The Enzymes of DNA Replication
- Topoisomerase is responsible for initiation of the unwinding of the
DNA. The tension holding the helix in its coiled and supercoiled structure can
be broken by nicking a single strand of DNA. Try this with string. Twist two
strings together, holding both the top and the bottom. If you cut only one of
the two strings, the tension of the twisting is released and the strings
untwist.
- Helicase accomplishes unwinding of the original double strand, once
supercoiling has been eliminated by the topoisomerase. The two strands very
much want to bind together because of their hydrogen bonding affinity for each
other, so the helicase activity requires energy (in the form of ATP
) to break the strands apart.
- DNA polymerase proceeds along a single-stranded molecule of DNA,
recruiting free dNTP's (deoxy-nucleotide-triphosphates) to hydrogen bond with
their appropriate complementary dNTP on the single strand (A with T and G with
C), and to form a covalent phosphodiester bond with the previous nucleotide of
the same strand. The energy stored in the triphosphate is used to covalently
bind each new nucleotide to the growing second strand. There are different
forms of DNA
polymerase , but it is DNA polymerase III that is responsible for the
processive synthesis of new DNA strands. DNA polymerase cannot start
synthesizing de novo on a bare single strand. It needs a primer with a
3'OH group onto which it can attach a dNTP. DNA polymerase is actually an
aggregate of several different protein subunits, so it is often called a
holoenzyme. The holoenzyme also has proofreading activities, so that it
can make sure that it inserted the right base, and nuclease (excision of
nucleotides) activities so that it can cut away any mistakes it might have
made.
- Primase is actually part of an aggregate of proteins called the
primeosome. This enzyme attaches a small RNA primer to the
single-stranded DNA to act as a substitute 3'OH for DNA polymerase to begin
synthesizing from. This RNA primer is eventually removed by RNase H and
the gap is filled in by DNA polymerase I.

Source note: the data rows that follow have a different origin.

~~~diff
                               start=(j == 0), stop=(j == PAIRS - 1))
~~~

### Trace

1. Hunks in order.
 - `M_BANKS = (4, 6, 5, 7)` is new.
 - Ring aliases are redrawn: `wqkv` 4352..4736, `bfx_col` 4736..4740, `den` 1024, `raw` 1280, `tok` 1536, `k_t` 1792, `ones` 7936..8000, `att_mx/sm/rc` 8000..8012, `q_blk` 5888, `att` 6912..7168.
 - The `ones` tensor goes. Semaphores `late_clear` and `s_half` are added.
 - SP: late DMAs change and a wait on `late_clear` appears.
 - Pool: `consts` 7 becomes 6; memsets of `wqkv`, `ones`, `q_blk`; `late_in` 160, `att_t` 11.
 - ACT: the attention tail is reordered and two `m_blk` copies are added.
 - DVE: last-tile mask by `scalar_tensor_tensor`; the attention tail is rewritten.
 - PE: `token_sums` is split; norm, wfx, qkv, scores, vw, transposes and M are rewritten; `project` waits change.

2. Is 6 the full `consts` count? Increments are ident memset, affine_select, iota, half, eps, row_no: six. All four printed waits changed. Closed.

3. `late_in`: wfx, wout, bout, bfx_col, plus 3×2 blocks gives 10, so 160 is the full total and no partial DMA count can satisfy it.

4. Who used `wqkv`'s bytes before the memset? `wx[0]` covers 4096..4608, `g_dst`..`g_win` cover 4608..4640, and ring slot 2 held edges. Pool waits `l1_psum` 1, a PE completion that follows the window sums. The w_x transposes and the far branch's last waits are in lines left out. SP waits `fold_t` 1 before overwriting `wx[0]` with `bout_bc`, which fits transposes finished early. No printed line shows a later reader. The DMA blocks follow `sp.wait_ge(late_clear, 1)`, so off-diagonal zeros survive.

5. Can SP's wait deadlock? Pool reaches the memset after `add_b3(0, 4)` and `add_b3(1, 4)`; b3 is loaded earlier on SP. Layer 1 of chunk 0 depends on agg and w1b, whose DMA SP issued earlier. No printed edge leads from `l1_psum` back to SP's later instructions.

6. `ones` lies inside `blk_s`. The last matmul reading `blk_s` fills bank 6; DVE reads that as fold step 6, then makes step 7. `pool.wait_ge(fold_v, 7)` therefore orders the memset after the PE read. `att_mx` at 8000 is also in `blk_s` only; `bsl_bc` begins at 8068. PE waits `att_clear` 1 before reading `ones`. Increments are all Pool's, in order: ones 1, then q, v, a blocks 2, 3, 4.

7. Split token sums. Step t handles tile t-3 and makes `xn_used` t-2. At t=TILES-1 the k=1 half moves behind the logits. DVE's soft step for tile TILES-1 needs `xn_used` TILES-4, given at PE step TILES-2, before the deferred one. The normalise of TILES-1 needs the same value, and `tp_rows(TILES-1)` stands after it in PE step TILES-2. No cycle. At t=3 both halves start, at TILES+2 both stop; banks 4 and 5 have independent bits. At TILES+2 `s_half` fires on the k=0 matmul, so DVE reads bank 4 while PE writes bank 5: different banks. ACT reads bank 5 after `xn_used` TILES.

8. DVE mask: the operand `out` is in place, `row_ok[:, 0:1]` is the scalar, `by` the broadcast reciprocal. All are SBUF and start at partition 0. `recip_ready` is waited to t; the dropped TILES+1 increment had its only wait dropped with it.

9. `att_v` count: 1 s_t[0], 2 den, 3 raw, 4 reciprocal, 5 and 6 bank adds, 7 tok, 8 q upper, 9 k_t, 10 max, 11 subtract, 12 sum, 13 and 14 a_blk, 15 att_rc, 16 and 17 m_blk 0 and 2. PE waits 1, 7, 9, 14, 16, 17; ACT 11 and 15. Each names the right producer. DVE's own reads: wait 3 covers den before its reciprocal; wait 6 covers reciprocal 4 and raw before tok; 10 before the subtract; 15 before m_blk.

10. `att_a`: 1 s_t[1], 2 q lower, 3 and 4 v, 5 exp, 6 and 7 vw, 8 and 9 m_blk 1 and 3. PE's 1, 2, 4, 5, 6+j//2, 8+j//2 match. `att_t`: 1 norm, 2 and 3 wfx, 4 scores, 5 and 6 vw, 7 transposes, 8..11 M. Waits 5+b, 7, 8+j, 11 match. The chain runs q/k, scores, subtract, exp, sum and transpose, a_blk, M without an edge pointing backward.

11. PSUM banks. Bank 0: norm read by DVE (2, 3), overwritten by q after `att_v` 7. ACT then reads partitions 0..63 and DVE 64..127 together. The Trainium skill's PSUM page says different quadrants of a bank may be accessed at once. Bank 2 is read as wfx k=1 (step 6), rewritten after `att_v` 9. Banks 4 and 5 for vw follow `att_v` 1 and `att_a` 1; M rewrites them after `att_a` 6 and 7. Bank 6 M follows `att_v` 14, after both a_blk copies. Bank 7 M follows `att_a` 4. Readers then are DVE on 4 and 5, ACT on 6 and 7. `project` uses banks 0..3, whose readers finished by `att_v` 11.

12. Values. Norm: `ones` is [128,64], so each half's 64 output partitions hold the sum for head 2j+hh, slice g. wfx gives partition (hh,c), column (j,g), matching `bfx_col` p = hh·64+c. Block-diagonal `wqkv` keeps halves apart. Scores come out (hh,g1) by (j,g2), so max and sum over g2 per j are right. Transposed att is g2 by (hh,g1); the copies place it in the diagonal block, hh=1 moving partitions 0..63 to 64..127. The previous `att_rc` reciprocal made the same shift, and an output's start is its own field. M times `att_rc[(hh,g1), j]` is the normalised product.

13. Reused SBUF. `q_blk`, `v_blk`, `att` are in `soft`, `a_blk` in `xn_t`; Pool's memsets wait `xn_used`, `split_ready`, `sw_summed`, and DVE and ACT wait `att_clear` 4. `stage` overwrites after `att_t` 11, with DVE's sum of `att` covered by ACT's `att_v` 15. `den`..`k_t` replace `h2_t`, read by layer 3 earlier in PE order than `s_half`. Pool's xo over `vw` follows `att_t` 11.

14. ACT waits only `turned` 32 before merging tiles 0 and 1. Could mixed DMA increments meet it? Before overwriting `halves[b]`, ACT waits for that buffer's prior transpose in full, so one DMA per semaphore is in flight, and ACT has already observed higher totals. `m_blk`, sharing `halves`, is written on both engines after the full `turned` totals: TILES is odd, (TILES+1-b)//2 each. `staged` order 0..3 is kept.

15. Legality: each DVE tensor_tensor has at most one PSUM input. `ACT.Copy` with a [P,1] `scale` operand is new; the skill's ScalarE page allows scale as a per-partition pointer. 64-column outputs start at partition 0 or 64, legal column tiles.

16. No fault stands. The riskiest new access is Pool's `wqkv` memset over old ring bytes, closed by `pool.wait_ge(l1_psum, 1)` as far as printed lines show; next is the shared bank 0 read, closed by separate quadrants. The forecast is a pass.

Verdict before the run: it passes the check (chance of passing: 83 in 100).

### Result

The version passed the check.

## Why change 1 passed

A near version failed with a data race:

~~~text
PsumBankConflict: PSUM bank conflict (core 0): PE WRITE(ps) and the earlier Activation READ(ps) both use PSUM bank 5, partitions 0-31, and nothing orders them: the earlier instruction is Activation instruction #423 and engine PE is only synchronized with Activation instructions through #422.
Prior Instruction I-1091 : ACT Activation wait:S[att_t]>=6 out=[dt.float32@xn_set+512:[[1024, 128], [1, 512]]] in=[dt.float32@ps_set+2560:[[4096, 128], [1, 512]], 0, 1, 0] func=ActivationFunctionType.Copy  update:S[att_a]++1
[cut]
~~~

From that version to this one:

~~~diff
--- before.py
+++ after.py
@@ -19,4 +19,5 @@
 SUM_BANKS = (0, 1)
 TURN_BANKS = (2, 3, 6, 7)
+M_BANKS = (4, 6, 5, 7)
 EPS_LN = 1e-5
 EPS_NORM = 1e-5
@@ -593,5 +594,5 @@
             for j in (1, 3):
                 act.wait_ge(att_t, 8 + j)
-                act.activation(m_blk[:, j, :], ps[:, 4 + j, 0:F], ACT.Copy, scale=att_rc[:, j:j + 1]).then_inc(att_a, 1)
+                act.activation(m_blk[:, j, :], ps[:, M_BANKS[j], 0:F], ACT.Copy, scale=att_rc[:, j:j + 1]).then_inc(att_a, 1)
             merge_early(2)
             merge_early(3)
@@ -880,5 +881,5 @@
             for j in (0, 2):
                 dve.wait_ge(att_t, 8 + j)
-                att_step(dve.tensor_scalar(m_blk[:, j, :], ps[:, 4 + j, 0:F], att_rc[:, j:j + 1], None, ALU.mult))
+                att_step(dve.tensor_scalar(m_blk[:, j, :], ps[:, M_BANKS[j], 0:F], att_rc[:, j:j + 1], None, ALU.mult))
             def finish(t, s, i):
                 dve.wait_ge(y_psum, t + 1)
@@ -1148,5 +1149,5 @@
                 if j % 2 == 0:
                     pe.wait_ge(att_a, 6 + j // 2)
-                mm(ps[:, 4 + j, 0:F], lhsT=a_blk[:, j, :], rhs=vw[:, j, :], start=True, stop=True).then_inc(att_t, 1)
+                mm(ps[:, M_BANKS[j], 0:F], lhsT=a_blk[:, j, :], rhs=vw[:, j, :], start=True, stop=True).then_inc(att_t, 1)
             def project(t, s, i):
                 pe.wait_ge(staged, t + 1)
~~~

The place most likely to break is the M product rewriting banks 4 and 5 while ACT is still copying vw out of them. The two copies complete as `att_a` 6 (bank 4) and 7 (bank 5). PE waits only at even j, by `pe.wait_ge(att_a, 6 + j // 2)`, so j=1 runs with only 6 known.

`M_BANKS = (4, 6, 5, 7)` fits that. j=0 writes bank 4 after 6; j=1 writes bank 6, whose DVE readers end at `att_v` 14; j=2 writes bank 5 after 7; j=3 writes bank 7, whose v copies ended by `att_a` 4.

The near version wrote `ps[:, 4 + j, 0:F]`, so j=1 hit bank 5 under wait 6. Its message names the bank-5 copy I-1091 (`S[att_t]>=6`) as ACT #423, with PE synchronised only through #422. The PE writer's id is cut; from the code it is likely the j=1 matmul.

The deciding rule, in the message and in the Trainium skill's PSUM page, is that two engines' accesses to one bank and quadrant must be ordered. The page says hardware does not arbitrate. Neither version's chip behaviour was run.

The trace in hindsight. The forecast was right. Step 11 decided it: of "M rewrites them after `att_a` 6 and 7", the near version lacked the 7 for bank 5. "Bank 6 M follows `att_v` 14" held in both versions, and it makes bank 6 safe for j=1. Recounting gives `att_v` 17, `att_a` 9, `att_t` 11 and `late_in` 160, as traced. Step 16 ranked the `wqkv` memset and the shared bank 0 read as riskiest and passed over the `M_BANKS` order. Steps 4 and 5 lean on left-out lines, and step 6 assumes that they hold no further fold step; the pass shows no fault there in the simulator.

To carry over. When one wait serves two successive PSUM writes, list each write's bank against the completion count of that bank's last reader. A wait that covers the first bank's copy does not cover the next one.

- Ligase can catalyze the formation of a phosphodiester bond given an
unattached but adjacent 3'OH and 5'phosphate. This can fill in the unattached
gap left when the RNA primer is removed and filled in. The DNA polymerase can
organize the bond on the 5' end of the primer, but ligase is needed to make
the bond on the 3' end.
- Single-stranded binding proteins are important to maintain the
stability of the replication fork. Single-stranded DNA is very labile, or
unstable, so these proteins bind to it while it remains single straded and
keep it from being degraded.
The Replication Fork
Why can DNA polymerase only act from 5' to 3'? The reason is the relative
stability of each end of DNA. A triphosphate is required to provide energy for
the bond between a newly attached nucleotide and the growing DNA strand.

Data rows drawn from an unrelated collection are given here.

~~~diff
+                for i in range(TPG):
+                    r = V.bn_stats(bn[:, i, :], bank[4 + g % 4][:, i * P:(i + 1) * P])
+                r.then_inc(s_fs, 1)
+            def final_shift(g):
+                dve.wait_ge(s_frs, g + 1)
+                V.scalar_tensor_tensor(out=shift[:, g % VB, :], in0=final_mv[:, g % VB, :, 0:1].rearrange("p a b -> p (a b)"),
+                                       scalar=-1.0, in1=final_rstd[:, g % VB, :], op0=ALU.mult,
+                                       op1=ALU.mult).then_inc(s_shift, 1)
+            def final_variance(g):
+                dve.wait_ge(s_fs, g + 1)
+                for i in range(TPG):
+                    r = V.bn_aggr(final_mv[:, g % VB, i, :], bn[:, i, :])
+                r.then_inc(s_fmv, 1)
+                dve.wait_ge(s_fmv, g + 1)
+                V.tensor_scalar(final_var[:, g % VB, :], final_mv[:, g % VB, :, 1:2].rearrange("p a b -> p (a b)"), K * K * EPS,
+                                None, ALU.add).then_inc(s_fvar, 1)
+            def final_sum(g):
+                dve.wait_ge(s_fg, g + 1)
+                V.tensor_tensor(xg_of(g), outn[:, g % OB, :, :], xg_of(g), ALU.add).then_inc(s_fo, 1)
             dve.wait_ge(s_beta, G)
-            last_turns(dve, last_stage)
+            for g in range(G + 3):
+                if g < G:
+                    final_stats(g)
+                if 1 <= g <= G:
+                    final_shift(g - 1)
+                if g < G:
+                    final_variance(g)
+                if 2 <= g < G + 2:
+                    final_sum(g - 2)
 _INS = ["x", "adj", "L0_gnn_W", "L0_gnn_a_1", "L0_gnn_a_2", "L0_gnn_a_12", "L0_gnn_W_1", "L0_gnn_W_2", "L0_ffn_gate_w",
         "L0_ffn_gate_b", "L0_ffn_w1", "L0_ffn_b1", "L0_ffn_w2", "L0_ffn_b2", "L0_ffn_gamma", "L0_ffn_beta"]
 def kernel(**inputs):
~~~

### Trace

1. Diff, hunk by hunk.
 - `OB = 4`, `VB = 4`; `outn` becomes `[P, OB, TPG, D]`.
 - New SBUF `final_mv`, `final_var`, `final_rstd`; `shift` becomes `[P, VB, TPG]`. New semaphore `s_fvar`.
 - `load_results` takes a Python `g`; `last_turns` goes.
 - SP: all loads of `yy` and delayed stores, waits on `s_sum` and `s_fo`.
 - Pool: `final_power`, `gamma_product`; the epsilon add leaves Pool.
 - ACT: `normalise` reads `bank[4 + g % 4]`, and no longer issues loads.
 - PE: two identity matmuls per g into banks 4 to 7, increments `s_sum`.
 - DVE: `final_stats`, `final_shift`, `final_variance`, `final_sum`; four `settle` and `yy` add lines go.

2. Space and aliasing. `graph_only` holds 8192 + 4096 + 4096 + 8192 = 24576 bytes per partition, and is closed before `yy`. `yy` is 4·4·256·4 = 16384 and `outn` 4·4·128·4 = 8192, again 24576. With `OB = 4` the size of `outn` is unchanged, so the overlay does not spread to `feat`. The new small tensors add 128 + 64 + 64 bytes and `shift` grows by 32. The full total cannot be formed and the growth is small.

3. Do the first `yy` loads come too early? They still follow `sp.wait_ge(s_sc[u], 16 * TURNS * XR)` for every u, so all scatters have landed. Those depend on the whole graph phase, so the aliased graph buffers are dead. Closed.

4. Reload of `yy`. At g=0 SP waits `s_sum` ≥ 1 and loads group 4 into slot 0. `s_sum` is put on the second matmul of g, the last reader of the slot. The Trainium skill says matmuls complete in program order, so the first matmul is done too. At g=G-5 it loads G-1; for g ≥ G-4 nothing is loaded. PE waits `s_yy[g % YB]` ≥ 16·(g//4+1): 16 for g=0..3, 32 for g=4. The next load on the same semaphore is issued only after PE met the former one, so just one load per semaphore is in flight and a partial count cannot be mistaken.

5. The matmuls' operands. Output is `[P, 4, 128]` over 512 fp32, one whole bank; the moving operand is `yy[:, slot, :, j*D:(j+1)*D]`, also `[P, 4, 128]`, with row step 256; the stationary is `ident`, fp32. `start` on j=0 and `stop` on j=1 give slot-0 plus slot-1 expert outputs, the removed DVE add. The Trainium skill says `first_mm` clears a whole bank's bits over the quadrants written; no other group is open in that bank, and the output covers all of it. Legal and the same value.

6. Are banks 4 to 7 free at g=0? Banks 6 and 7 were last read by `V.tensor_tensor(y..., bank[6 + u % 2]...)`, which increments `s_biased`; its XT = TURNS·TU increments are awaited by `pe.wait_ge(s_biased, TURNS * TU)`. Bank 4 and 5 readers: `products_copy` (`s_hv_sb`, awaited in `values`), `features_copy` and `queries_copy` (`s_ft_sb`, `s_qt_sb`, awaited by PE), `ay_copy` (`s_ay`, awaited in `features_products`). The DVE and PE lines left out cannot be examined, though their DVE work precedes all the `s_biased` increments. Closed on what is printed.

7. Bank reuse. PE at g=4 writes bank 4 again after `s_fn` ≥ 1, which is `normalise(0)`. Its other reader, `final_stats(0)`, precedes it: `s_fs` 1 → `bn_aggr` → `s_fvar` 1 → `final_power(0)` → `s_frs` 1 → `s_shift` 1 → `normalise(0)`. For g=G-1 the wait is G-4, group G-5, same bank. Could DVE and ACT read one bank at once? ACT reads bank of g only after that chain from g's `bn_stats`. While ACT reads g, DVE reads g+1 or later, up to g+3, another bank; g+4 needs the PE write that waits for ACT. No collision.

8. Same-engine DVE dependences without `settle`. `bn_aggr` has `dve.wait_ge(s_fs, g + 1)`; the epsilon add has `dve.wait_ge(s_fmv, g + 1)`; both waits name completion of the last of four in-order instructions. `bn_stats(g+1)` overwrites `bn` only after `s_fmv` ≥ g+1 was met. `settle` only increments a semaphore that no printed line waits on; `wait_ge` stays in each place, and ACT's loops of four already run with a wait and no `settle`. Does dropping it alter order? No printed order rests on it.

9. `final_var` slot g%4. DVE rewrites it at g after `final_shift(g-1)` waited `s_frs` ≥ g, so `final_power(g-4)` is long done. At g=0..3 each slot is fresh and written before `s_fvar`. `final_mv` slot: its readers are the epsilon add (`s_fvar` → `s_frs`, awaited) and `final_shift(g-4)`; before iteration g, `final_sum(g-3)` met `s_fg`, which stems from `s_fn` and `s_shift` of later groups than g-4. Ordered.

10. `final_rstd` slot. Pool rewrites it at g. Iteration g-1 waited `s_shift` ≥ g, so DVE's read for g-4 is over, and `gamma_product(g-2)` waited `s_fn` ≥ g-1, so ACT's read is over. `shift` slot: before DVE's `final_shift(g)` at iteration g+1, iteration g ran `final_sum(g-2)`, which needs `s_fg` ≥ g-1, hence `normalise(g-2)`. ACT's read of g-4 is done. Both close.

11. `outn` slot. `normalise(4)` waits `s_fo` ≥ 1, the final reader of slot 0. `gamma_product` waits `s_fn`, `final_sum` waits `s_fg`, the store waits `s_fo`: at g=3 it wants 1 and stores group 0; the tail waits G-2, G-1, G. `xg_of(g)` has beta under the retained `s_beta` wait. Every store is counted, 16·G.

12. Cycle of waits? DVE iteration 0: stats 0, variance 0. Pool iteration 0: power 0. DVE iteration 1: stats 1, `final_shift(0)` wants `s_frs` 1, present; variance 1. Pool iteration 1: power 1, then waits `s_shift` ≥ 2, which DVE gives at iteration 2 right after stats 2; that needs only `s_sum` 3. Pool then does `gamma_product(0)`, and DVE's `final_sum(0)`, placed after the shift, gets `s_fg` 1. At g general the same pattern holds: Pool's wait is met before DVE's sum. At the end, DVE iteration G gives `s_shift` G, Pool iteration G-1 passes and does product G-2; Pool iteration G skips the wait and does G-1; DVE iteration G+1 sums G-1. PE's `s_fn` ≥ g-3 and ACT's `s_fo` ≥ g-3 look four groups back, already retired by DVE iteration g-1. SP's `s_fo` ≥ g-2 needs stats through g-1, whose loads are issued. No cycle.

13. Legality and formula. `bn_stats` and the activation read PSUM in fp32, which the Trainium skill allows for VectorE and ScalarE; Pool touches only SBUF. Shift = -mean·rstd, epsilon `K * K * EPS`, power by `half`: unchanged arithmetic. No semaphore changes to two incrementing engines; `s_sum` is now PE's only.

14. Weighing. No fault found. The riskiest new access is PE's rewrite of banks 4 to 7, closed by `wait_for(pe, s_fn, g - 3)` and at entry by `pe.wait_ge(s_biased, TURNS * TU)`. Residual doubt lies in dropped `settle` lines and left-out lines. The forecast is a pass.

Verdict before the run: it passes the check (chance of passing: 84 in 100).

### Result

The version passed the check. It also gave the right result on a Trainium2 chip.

However, this triphosphate is very unstable and can easily break into a
monophosphate and an inorganic pyrophosphate, which floats away into cell. At
the 5' end of the DNA, this triphosphate can easily break, so if a strand has
been sitting in the cell for a while, it would not be able to attach new
nucleotides to the 5' end once the phosphate had broken off. On the other hand,
the 3' end only has a hydroxyl group, so as long as new nucleotide triphosphate
are always brought by DNA polymerase, synthesis of a new strand can continue no
matter how long the 3' end has remained free.

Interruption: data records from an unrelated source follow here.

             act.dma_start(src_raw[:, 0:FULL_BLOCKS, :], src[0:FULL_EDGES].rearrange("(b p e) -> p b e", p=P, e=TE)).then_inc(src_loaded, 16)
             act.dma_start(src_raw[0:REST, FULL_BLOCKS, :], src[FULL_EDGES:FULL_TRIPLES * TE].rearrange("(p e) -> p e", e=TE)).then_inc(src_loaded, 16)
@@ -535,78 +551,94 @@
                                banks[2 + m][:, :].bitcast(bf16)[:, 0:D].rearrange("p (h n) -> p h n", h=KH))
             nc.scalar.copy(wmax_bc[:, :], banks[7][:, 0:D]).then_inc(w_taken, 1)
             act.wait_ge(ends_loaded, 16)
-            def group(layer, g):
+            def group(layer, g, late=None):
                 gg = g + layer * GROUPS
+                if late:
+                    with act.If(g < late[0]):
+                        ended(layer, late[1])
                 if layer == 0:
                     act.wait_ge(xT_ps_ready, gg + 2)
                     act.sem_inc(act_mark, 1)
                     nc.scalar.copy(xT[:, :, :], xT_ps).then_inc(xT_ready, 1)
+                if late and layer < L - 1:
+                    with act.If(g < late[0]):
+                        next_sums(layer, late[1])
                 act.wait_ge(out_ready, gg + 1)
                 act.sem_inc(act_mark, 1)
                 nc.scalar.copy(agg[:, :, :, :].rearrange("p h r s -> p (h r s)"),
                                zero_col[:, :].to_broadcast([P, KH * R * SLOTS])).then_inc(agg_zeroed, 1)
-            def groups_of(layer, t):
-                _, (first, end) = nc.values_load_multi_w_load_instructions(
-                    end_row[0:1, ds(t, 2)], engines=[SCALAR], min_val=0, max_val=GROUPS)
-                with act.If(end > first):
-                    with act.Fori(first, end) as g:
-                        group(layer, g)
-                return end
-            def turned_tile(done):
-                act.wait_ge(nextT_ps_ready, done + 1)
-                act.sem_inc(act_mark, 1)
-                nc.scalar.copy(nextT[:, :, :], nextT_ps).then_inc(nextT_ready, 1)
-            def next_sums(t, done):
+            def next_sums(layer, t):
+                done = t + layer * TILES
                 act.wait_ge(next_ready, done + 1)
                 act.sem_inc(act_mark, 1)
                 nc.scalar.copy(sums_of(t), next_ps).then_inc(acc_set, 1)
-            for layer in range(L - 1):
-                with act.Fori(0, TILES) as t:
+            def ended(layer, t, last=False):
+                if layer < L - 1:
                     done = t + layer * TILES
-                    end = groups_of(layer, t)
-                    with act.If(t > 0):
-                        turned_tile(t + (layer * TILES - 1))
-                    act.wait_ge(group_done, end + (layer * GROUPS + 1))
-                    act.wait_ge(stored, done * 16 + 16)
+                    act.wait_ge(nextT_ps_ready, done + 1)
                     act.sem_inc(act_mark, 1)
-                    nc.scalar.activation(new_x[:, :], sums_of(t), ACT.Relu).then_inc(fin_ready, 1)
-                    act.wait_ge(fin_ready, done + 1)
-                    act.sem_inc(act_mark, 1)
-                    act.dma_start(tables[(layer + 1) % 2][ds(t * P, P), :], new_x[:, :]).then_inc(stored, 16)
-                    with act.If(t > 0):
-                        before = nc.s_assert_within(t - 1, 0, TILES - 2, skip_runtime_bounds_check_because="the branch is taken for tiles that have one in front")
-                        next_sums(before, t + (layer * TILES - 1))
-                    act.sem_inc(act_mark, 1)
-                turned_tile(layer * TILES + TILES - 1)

This presents a problem, since one strand of the double helix is 5' to 3' ,
and the other one is 3' to 5'. How can DNA polymerase synthesize new copies of
the 5' to 3' strand, if it can only travel in one direction? This strand is
called the lagging strand, and DNA polymerase makes a second copy of this
strand in spurts, called Okazaki fragments, as shown in the diagram. The
other strand can proceed with synthesis directly, from 5' to 3', as the helix
unwinds. This is the leading strand.